自爆する異形がいないわけでもない。そんな相手にゴブリンが恐怖する事も分かる。
だが、虫型の異形が自爆する事は今までになかった。あっても寄生型だ。孵化とも似ている。
体内で生息していて、徐々に相手の自由を奪う。これなら血の色が変化する可能性はあるだろう。
「寄生型だとしても、わざわざゴブリンの体から抜け出す事はしない。それにコアキーパーとは別種の異形だ。攻撃を仕掛けてもおかしくはないが」
コアキーパーが生み出すのであれば、寄生先のゴブリンを殺すはずがない。
寄生虫も根城を壊せば、生きる場所を無くしてしまう。血は変色しても、大量に増えるわけでもない。

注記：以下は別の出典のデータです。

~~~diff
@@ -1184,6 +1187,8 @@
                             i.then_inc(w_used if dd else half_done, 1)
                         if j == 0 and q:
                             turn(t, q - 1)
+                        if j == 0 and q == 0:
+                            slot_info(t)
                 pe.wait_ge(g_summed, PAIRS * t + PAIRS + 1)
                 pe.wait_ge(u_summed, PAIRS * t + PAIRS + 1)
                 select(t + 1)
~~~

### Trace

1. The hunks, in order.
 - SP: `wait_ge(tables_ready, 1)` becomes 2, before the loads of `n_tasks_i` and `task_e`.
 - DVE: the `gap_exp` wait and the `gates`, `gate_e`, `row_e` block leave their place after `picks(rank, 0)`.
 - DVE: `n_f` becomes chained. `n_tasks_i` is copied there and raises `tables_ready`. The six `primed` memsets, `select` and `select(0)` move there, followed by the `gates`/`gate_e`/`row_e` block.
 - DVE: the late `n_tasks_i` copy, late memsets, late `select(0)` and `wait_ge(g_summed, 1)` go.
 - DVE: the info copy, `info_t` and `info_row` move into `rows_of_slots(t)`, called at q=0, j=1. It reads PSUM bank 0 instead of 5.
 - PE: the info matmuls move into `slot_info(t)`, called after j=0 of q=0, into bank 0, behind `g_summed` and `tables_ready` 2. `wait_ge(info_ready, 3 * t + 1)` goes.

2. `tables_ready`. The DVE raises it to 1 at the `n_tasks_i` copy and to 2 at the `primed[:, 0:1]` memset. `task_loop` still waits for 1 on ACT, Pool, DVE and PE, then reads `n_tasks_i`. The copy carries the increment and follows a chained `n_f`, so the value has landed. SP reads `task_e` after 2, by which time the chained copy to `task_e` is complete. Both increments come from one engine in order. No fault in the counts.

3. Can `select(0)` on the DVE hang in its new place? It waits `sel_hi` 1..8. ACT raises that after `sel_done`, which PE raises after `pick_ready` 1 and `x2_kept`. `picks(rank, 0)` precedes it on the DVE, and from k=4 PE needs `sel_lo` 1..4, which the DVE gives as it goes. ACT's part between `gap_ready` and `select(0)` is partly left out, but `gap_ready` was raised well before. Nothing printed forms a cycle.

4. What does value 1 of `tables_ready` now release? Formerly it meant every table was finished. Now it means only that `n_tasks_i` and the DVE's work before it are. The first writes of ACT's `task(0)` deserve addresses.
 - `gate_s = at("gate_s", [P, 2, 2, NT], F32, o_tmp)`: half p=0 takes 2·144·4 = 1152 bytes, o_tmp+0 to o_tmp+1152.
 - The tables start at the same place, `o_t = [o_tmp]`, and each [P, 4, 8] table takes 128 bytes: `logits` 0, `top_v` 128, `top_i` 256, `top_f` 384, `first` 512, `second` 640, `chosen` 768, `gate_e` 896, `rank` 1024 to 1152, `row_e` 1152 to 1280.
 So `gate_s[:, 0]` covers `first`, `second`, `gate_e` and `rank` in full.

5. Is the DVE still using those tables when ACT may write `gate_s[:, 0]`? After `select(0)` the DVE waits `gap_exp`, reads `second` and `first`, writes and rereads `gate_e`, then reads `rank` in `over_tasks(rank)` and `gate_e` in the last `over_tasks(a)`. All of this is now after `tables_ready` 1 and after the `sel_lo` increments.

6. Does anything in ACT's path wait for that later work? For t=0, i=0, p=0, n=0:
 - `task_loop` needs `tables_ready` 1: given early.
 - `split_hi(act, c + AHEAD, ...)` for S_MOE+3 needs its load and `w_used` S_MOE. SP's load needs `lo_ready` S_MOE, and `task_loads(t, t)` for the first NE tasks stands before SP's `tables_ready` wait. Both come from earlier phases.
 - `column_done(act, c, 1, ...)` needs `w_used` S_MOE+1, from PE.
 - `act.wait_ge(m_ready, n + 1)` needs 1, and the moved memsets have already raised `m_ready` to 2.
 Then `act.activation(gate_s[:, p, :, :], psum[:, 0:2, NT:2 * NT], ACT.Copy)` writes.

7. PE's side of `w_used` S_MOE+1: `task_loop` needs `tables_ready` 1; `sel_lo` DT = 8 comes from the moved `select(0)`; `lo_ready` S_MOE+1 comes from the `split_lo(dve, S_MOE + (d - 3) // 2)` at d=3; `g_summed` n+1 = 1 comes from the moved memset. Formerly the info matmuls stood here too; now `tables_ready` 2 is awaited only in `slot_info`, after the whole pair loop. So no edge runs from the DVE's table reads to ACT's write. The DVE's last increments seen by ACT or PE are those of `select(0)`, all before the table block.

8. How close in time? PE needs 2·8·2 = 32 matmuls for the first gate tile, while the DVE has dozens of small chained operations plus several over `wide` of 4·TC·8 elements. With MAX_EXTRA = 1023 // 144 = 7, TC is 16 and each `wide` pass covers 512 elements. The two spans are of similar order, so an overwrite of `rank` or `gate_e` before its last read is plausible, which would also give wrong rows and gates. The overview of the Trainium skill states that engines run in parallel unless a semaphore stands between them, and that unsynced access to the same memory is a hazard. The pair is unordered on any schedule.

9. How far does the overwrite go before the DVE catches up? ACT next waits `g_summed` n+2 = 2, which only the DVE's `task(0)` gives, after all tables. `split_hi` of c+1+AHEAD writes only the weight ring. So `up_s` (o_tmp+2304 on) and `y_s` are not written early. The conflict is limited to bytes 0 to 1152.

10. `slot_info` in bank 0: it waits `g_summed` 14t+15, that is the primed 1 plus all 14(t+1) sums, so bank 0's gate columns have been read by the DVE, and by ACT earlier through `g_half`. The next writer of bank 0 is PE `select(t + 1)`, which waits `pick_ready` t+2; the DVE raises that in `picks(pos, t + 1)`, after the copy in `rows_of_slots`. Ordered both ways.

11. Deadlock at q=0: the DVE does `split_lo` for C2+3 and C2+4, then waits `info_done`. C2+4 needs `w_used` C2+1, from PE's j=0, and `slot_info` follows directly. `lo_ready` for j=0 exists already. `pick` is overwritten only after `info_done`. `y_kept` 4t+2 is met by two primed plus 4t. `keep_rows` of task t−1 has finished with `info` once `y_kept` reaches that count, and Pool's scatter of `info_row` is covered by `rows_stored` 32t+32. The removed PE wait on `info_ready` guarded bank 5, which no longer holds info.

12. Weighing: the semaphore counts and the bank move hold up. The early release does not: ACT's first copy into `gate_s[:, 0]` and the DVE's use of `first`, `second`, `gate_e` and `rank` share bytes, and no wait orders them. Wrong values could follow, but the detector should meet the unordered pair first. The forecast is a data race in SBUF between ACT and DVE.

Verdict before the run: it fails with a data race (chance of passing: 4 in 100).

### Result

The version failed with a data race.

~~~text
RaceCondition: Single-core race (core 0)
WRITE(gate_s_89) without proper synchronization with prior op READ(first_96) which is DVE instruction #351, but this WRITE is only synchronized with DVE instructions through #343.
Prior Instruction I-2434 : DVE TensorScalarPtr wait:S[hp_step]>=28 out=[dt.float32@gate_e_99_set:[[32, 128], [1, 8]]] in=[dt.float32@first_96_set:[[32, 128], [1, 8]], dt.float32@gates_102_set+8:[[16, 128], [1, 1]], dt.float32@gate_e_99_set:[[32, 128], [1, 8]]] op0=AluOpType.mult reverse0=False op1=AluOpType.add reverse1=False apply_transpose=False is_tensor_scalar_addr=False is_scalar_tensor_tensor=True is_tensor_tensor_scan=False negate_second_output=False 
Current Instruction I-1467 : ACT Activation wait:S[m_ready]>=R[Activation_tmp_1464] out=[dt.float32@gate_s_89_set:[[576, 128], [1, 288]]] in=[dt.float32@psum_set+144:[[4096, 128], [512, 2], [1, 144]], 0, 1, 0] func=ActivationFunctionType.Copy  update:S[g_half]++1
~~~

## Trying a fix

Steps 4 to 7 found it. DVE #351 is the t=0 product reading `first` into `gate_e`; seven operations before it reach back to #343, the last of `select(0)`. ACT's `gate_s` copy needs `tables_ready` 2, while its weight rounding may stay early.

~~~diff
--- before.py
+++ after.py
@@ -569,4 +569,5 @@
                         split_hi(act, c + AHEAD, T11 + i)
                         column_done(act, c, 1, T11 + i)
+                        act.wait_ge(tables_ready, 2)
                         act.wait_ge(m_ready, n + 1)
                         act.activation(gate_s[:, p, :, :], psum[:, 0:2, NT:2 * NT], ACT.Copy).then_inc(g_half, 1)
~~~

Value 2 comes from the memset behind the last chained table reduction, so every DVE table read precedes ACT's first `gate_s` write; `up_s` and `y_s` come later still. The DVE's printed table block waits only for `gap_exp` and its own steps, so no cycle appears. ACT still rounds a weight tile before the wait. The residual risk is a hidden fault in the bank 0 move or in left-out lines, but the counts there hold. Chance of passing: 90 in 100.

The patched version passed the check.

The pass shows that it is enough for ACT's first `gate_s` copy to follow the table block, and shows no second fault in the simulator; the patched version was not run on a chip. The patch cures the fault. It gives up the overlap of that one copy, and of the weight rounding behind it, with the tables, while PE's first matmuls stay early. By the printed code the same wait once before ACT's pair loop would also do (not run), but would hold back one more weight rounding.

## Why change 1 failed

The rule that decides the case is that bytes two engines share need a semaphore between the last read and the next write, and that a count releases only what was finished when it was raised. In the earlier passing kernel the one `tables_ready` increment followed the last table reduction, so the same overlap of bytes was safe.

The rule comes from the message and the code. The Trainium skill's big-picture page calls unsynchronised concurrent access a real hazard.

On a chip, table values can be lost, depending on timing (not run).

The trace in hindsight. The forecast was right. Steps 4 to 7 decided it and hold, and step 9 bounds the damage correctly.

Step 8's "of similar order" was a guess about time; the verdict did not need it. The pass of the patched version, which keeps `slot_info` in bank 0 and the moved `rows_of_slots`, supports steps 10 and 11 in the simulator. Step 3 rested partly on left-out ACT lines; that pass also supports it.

「どうやって、ゴブリンの体内に侵入したのかもある。体内で成長する分、視認出来ない程の小さかったら厄介だが……コアキーパーを関係ないはず」
ハンターにも影響はあるかもしれないが、状態異常と同じで、魔法や道具で対処出来る。
それに気付けるどうかという問題もある。時間が経ち過ぎたら……
「明かりが……小型ランタンの明かりの調整が必要だな」
小型ランタンの明かりが点滅し始めた。五分も経たない内に消えてしまう。
銀の箱に残ってるのは後二つ。コアに近付くにつれて、設置されたランタンは減っていく。そのために残しておきたいところだが、まだ近道のようやく半分になったくらいだ。
少しでも明かりを小さくして、効果時間を伸ばすしかない。そうすると、見逃しが増える可能性もあるが、狭い幅の近道なら何とか大丈夫のはず。
「とはいえ、これは最後まで使わないと勿体ない。次からと思ったけど、今からでも数分は延はず事は……」
俺は独り言を止めた。明かりが点滅する中、先に何かが見えた。救助者が隠れていたのなら、俺の声に気付いてもおかしくないはず。
だとすれば……ゴブリンだ!?
ゴブリンと目が合った。ゴブリンの体は子供ぐらいの大きさのはず。
そこまでの大きさになると、ホブゴブリンの可能性もある。
ゴブリン相手でもキツイのに、ホブゴブリンだと逃げるの一択。小型ランタンを投げて、一度暗闇にする。俺も見えなくなるから、すぐに追いつかれそうだ。
逃げるための道具。匂い袋を使うか。ゴブリン特攻の匂い袋。中身は内緒だぞ。
それを前方に投げたとして、この道は使えなくなってしまう。
本当はそう考えている時間もないはずなのに、ゴブリンは何も行動を起こさない。